Records contained in a dataset →
______________________________
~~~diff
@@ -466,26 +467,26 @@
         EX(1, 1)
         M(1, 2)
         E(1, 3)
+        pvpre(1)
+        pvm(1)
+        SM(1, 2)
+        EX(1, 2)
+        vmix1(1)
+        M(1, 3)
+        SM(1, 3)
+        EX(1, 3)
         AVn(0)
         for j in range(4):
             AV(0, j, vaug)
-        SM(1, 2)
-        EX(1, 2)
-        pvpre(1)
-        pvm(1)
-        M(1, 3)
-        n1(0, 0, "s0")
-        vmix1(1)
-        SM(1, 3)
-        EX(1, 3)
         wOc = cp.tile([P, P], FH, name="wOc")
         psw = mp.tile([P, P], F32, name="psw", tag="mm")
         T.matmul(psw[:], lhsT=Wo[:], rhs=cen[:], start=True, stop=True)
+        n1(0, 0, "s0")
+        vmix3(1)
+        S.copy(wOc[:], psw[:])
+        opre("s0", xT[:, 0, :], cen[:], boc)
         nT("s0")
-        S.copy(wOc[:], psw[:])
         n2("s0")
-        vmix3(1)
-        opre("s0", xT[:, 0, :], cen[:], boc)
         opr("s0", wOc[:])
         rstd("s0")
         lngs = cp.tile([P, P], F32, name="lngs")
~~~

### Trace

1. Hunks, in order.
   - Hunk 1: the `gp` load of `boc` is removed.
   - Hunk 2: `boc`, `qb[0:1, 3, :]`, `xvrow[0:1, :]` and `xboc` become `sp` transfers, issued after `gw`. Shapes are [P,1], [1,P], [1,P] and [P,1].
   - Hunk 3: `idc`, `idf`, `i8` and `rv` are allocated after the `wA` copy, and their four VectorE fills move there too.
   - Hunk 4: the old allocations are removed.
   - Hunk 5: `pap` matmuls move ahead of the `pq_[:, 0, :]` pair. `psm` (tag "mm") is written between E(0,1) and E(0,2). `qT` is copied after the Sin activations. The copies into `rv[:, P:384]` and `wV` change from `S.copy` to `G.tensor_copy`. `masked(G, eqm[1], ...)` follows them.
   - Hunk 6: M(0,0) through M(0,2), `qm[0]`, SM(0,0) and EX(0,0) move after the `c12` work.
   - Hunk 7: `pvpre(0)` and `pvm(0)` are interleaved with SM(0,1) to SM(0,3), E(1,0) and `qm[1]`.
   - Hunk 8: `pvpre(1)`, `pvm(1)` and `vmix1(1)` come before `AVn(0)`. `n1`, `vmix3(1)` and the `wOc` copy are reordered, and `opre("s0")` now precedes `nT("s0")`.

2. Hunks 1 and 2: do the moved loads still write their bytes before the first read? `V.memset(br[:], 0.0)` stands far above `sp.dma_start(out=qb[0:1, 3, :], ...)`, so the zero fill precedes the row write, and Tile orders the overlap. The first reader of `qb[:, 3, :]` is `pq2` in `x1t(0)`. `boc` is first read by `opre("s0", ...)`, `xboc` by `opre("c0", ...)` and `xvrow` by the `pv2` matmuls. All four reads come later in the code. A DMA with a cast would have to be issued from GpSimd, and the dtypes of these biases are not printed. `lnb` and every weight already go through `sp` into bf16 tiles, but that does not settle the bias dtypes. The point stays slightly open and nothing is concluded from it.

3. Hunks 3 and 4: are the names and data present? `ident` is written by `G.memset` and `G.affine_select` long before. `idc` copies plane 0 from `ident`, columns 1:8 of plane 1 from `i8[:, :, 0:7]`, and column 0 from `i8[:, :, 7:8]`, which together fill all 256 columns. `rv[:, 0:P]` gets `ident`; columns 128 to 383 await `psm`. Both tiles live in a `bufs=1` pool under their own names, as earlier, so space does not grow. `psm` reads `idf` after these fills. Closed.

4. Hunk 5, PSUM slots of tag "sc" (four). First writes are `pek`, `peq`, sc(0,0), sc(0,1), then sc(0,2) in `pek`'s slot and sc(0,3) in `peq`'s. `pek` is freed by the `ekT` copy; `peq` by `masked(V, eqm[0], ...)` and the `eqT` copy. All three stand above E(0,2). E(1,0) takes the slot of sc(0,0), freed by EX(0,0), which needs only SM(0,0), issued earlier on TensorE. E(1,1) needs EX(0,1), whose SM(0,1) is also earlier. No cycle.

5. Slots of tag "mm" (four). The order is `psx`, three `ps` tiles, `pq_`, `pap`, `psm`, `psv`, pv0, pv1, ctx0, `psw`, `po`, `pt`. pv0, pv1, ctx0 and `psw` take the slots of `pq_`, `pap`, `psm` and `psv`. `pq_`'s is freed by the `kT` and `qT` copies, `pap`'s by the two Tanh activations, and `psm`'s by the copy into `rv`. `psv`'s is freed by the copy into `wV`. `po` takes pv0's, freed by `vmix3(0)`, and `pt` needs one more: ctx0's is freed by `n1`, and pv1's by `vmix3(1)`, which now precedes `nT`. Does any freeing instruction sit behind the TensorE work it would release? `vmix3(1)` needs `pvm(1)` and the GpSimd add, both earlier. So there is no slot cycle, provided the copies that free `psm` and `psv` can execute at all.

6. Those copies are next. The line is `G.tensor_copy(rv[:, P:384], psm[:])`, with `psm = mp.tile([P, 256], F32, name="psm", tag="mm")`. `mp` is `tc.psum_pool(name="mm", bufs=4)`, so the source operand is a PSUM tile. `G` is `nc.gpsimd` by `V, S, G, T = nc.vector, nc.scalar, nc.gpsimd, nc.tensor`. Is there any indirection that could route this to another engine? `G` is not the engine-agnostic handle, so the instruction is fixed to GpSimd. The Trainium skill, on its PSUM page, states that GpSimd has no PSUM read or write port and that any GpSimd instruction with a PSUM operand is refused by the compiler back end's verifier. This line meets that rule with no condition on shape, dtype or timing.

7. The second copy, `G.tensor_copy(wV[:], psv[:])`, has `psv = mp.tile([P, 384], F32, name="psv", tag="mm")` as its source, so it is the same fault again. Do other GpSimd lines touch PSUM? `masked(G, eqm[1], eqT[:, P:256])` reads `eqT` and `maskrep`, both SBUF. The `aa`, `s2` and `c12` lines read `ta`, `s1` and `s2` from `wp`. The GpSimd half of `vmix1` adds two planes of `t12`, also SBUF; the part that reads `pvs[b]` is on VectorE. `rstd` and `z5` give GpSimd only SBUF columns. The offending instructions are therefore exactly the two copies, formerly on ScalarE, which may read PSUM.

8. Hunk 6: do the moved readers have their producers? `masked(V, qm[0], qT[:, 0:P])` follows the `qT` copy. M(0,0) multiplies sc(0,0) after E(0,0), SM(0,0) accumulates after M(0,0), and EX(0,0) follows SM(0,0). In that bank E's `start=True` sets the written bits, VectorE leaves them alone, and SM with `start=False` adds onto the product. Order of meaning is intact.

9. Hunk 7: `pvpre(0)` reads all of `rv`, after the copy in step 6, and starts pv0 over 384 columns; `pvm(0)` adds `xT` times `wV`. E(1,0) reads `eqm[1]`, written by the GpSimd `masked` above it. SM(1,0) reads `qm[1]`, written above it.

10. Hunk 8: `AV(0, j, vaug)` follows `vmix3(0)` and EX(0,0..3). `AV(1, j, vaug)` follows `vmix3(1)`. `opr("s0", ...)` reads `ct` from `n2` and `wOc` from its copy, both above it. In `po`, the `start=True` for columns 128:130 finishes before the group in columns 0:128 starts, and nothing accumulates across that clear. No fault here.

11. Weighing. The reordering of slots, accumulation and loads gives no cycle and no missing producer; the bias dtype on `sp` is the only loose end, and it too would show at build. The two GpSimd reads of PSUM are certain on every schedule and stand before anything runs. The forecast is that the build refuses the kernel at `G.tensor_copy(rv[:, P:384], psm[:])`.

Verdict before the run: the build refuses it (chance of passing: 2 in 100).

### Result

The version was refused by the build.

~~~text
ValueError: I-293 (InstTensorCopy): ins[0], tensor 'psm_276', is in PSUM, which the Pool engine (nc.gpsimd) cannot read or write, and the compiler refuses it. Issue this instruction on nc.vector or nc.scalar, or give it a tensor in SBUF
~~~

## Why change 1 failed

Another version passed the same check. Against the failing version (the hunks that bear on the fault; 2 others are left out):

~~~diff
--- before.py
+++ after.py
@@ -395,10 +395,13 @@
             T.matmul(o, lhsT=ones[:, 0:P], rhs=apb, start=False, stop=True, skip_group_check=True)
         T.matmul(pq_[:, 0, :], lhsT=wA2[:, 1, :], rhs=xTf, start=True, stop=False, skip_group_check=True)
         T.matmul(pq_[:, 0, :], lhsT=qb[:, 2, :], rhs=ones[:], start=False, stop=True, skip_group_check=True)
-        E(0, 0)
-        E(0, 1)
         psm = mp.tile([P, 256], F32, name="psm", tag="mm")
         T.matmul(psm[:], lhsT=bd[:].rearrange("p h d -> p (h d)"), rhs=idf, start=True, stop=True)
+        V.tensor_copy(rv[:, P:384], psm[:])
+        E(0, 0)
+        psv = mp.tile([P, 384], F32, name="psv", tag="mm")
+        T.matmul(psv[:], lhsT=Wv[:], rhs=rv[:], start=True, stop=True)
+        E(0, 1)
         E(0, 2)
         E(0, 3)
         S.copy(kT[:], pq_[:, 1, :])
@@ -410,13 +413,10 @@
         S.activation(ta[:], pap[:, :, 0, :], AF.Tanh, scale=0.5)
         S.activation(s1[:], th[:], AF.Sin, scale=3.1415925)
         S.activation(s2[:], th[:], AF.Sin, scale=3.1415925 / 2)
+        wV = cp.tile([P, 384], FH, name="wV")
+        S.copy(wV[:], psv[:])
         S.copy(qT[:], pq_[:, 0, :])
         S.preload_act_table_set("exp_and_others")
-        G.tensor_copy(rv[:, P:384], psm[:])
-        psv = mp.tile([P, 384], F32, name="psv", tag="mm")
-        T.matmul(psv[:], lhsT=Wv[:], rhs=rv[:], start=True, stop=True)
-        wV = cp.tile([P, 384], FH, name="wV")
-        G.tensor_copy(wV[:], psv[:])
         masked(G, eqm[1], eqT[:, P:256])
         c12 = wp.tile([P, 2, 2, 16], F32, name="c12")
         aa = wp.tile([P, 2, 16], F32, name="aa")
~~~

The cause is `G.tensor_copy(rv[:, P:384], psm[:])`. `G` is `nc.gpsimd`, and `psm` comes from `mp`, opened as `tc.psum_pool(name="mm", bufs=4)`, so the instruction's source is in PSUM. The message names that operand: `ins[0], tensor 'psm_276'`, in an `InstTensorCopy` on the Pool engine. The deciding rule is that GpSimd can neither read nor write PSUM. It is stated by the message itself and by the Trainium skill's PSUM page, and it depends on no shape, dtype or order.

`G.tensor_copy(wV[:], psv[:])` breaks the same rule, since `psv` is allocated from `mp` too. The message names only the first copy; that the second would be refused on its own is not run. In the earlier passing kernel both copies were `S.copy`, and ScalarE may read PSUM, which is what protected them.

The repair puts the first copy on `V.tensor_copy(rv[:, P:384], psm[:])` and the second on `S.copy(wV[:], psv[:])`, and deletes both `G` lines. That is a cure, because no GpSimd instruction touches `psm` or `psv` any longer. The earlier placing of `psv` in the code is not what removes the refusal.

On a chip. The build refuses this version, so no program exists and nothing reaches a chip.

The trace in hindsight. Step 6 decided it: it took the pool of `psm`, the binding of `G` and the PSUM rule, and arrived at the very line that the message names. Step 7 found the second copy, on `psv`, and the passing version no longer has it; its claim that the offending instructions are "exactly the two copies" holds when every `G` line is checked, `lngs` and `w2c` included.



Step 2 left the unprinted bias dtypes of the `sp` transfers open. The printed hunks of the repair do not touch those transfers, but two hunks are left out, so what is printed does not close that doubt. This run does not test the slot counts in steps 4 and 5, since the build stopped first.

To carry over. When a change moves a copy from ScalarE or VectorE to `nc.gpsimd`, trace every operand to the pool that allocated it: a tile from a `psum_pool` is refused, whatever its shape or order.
______________________________
Task → Reproduce the records above exactly, from the first line through the line containing "are reordered, and", and output nothing else.

Solution to the problem →
~~~diff
@@ -466,26 +467,26 @@
         EX(1, 1)
         M(1, 2)
         E(1, 3)
+        pvpre(1)
+        pvm(1)
+        SM(1, 2)
+        EX(1, 2)
+        vmix1(1)
+        M(1, 3)
+        SM(1, 3)
+        EX(1, 3)
         AVn(0)
         for j in range(4):
             AV(0, j, vaug)
-        SM(1, 2)
-        EX(1, 2)
-        pvpre(1)
-        pvm(1)
-        M(1, 3)
-        n1(0, 0, "s0")
-        vmix1(1)
-        SM(1, 3)
-        EX(1, 3)
         wOc = cp.tile([P, P], FH, name="wOc")
         psw = mp.tile([P, P], F32, name="psw", tag="mm")
         T.matmul(psw[:], lhsT=Wo[:], rhs=cen[:], start=True, stop=True)
+        n1(0, 0, "s0")
+        vmix3(1)
+        S.copy(wOc[:], psw[:])
+        opre("s0", xT[:, 0, :], cen[:], boc)
         nT("s0")
-        S.copy(wOc[:], psw[:])
         n2("s0")
-        vmix3(1)
-        opre("s0", xT[:, 0, :], cen[:], boc)
         opr("s0", wOc[:])
         rstd("s0")
         lngs = cp.tile([P, P], F32, name="lngs")
~~~

### Trace

1. Hunks, in order.
   - Hunk 1: the `gp` load of `boc` is removed.
   - Hunk 2: `boc`, `qb[0:1, 3, :]`, `xvrow[0:1, :]` and `xboc` become `sp` transfers, issued after `gw`. Shapes are [P,1], [1,P], [1,P] and [P,1].
   - Hunk 3: `idc`, `idf`, `i8` and `rv` are allocated after the `wA` copy, and their four VectorE fills move there too.
   - Hunk 4: the old allocations are removed.
   - Hunk 5: `pap` matmuls move ahead of the `pq_[:, 0, :]` pair. `psm` (tag "mm") is written between E(0,1) and E(0,2). `qT` is copied after the Sin activations. The copies into `rv[:, P:384]` and `wV` change from `S.copy` to `G.tensor_copy`. `masked(G, eqm[1], ...)` follows them.
   - Hunk 6: M(0,0) through M(0,2), `qm[0]`, SM(0,0) and EX(0,0) move after the `c12` work.
   - Hunk 7: `pvpre(0)` and `pvm(0)` are interleaved with SM(0,1) to SM(0,3), E(1,0) and `qm[1]`.
   - Hunk 8: `pvpre(1)`, `pvm(1)` and `vmix1(1)` come before `AVn(0)`. `n1`, `vmix3(1)` and the `wOc` copy are reordered, and `opre("s0")` now precedes `nT("s0")`.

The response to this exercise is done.